My Continuing Dragonflight Season One Mythic Plus Push – 2,400 Rating, Keystone Hero?, and the Hunt for a +20

I honestly didn’t anticipate this.

In my last check-in on Mythic Plus back on 1/1/2023, I had just hit Keystone Master for Dragonflight Season 1, passing the 2,000 rating mark just two hours into the new year in my local timezone and marking the occasion with a post about the process. I had done it almost entirely via PUG groups, as I generally do with KSM, and the early push across that first marked finish line felt really satisfying – but it came with a new question in Dragonflight.

That question, simply put, was this: where is the line where I stop, focus in on an alt, or just wait for Season 2?

So far, that answer is…not yet found, mostly.

I’ve been running some alts through keys. My Evoker, Demon Hunter, Paladin, Priest, Hunter, and Druid all have keys to their names. Uncapped Valor as of this week has meant that I’ve been doing more low keys than usual to try and get bonus Valor out of the process (before ultimately finding it a boring way to go and instead being the bonus Valor carrier for high key parties).But mostly, I’ve settled on a couple of goals that define a sort of soft endpoint for me.

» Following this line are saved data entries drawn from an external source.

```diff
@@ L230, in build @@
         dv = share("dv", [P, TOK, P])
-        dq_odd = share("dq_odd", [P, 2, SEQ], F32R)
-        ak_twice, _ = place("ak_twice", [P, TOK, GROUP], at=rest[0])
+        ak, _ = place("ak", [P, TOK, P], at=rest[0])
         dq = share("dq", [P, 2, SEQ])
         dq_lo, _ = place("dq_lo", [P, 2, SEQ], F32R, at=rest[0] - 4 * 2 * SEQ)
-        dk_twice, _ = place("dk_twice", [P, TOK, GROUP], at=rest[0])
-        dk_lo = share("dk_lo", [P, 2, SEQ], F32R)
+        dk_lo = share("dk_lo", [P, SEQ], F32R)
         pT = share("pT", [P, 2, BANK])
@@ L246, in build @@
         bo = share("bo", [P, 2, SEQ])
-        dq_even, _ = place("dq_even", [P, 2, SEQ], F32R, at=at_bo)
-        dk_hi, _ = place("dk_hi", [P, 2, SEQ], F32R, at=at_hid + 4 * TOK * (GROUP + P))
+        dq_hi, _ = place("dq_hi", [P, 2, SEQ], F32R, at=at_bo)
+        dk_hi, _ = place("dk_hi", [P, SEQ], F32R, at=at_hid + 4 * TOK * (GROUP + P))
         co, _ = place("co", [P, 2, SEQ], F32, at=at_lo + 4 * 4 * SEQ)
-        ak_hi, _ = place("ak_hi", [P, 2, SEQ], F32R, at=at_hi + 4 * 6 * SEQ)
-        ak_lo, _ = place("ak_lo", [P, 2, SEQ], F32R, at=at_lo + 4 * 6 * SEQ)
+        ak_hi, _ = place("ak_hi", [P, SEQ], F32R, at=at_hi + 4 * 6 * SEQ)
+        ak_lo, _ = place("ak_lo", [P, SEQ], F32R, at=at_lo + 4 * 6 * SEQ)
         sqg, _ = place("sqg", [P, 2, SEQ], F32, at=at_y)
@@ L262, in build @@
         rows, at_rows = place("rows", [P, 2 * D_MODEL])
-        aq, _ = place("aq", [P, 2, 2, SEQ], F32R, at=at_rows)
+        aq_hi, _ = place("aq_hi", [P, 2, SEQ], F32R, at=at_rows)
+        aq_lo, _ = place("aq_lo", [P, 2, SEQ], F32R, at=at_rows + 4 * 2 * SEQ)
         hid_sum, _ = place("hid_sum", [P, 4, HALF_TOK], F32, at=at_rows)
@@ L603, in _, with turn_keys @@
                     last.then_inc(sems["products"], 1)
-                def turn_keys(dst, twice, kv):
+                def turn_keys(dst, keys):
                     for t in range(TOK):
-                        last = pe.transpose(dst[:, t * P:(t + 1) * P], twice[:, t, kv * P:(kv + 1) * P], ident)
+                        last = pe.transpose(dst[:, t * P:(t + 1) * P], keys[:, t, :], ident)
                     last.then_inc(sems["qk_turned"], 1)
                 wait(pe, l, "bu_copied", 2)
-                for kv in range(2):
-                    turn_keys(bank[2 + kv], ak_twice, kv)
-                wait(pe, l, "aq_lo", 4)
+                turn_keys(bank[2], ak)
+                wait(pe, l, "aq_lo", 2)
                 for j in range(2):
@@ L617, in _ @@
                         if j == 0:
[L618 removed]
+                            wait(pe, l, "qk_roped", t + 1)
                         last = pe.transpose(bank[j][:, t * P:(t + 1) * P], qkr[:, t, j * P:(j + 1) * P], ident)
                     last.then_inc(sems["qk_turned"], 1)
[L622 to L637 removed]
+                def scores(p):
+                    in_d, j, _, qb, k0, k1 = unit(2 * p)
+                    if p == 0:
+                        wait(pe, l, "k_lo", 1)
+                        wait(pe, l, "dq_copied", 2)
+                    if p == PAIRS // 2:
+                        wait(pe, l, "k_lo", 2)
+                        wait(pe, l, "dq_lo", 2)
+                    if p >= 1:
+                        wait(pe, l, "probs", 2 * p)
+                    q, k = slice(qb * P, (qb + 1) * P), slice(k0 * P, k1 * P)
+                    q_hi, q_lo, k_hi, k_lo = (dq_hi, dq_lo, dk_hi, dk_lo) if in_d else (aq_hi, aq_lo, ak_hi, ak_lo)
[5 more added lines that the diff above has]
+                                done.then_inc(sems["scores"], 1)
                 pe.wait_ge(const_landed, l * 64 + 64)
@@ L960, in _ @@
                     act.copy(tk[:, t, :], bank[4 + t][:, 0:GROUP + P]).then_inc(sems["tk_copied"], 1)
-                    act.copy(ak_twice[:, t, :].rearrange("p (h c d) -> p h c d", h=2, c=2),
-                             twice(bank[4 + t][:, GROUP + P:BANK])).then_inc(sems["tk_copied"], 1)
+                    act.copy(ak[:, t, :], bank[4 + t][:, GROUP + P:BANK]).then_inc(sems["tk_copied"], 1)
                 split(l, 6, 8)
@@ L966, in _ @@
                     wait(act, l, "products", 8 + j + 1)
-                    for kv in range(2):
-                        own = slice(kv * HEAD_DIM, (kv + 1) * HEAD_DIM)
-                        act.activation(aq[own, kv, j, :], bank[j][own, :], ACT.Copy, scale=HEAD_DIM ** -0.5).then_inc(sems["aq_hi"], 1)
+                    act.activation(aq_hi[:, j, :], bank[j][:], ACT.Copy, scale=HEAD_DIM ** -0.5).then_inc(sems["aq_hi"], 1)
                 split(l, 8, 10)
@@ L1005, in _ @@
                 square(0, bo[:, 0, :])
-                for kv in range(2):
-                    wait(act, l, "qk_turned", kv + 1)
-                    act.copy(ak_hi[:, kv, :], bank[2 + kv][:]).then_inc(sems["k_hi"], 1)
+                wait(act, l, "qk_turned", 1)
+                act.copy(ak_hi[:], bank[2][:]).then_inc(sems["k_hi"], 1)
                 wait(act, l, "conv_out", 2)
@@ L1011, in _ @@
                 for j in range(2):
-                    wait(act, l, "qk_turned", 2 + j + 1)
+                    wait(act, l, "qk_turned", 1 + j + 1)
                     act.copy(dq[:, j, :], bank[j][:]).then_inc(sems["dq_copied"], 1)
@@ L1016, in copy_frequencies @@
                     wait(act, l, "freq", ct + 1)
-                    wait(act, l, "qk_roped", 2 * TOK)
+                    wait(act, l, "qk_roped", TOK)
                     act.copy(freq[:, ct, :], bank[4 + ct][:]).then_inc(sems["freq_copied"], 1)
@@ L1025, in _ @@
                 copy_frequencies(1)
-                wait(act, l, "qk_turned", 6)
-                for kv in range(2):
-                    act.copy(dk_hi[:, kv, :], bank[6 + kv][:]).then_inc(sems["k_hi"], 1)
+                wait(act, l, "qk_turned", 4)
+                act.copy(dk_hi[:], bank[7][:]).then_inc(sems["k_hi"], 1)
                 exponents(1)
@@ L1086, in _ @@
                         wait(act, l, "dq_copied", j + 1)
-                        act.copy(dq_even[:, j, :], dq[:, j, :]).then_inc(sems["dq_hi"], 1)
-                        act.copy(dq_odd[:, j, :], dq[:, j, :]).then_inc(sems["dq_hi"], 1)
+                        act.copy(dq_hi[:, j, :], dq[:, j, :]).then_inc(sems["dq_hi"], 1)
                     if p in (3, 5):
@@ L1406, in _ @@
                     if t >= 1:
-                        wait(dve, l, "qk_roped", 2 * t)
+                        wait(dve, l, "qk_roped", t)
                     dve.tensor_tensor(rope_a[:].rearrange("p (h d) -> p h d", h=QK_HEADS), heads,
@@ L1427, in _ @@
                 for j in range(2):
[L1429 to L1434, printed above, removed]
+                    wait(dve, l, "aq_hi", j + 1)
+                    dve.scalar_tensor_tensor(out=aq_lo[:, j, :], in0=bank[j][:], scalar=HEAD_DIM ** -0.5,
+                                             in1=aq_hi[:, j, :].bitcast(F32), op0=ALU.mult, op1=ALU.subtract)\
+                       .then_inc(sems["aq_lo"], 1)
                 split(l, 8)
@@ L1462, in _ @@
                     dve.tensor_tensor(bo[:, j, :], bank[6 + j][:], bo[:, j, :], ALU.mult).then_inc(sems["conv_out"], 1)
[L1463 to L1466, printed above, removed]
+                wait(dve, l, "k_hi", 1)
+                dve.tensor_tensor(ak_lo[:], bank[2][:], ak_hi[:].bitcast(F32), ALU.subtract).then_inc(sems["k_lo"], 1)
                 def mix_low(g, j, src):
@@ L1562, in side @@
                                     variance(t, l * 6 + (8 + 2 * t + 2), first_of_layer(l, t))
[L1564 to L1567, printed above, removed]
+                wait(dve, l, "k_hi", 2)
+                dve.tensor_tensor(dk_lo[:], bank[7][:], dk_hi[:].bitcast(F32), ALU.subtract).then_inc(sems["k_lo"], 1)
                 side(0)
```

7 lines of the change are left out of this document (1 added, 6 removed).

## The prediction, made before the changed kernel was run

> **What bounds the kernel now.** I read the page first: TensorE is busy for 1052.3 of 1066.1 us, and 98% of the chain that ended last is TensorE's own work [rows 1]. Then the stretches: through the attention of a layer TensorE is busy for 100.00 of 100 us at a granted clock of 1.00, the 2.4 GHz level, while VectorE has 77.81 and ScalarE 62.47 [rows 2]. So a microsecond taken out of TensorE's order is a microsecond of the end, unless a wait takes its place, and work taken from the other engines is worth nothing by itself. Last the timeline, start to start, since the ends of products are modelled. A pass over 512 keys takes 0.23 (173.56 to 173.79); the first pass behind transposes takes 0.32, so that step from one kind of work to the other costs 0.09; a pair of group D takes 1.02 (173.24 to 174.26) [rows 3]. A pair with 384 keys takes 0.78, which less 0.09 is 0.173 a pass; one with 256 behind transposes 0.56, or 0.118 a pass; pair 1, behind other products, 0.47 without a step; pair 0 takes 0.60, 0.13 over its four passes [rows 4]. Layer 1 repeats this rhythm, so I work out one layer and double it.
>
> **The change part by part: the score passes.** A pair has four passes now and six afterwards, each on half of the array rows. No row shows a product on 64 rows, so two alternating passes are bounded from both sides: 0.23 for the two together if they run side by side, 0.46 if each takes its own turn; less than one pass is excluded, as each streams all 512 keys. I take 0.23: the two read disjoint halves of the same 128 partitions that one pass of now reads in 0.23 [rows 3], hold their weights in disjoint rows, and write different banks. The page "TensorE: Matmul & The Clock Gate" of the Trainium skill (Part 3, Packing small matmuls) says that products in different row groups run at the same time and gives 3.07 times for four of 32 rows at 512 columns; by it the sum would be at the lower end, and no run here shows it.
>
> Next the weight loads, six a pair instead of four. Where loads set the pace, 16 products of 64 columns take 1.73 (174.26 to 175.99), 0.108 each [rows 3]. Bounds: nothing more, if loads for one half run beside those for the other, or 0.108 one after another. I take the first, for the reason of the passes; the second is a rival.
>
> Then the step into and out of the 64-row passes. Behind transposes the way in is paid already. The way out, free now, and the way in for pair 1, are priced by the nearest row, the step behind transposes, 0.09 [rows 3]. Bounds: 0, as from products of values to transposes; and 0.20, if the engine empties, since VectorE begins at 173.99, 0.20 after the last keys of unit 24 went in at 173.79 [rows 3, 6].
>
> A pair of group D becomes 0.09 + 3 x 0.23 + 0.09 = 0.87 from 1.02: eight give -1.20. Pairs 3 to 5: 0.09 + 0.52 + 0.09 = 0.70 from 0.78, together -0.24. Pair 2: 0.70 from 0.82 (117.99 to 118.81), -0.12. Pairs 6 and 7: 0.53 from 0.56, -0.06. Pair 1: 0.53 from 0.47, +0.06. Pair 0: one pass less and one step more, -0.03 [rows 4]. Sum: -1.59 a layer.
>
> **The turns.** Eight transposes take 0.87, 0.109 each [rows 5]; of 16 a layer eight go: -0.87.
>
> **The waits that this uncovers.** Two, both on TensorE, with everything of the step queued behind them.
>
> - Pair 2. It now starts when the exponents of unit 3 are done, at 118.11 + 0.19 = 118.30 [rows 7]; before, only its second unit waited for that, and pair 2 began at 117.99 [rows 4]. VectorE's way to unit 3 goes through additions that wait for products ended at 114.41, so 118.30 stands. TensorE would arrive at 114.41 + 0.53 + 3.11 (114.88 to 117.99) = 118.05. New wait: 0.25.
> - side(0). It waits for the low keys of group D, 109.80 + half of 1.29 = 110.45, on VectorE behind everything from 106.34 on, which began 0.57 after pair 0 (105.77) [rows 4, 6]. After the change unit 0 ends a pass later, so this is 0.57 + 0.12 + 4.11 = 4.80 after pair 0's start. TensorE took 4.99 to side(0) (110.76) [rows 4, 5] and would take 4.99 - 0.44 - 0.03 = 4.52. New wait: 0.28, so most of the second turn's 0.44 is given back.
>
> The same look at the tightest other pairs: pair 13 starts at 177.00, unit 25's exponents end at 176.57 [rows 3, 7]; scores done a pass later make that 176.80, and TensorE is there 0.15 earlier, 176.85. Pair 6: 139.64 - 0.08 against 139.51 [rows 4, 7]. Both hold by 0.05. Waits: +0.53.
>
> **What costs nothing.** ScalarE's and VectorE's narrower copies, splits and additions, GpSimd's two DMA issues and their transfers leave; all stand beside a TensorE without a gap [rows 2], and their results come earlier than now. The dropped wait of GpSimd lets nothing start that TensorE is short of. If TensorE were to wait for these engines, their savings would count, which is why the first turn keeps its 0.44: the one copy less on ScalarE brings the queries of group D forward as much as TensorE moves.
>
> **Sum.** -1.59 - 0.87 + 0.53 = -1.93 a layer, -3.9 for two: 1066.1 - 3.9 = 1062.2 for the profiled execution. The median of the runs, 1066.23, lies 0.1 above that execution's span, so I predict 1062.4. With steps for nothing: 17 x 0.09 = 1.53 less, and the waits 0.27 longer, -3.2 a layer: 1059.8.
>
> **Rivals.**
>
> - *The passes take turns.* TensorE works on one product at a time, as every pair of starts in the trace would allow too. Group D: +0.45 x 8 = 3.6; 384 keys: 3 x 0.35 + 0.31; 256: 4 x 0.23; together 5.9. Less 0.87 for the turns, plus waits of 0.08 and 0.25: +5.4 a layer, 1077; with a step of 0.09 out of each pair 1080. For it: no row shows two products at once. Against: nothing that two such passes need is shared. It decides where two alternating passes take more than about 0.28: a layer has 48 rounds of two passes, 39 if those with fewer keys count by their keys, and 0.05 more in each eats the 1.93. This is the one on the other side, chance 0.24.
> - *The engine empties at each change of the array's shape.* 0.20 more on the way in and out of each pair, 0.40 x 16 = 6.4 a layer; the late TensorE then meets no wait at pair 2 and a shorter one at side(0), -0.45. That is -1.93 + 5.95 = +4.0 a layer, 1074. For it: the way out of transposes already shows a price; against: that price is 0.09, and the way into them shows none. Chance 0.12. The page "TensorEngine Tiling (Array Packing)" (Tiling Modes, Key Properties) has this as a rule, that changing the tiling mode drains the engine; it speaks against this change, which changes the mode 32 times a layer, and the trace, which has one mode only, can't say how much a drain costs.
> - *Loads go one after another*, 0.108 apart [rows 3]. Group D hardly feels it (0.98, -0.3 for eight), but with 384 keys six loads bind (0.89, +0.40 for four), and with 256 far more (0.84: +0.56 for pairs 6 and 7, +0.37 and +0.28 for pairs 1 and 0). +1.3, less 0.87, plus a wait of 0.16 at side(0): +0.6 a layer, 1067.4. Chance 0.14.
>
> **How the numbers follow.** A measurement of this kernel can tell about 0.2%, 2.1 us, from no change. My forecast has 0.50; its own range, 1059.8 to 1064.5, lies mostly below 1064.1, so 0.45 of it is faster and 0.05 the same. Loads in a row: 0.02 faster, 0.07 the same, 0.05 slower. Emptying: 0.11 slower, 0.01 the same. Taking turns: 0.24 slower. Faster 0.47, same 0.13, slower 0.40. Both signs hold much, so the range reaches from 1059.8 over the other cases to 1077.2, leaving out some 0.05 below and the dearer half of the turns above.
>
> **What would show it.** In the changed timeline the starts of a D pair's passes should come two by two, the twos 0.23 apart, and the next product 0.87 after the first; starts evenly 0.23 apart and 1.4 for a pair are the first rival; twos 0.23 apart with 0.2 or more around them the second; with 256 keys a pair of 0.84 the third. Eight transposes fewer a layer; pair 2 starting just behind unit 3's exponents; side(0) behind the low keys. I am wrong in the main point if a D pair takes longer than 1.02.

The first one I finally hit this week – on my Monk, I obtained the 2,400 Mythic Plus rating cutoff that entitles me to the full rank-up of Valor upgrades for Mythic Plus gear, maxing out my drops from the mode at 415 item level. In truth, it was feeling a bit like a slog, because the rating tapering that happens in the climb to KSM gets a lot worse as you climb even higher, to the point that new record dungeon runs are still sometimes only worth 4-6 points of rating increase for me. Going from 2000 to 2400 took longer than the climb from 0 to 2000! This can make things feel like a bit of a chore, but it also came down to me simply pushing with a little less focus for a few weeks after KSM. I was still finding and pushing new high keys, mind you, but the hunt for that new record and those new rating points just wasn’t as strong a motivator right off the bat. I only seriously started to push on the 2,400 rating requirement for the last Valor upgrade tier once I started capping the M+ drops I did have at 411 – and knowing how WoW’s item level value scaling works mathematically meant that the last 4 item levels would be the biggest single upgrade I could get per piece since item value scales multiplicatively as you go up the mountain.

I really had the vigor to get it once the unlock on Valor was announced, though, so Blizzard did kind of force my hand there, but given that we likely have two more months of the current season (and possibly more!), it felt like a good time to get the push done and it was a nice gesture by Blizzard to remove their own artificial progression cap earlier than expected.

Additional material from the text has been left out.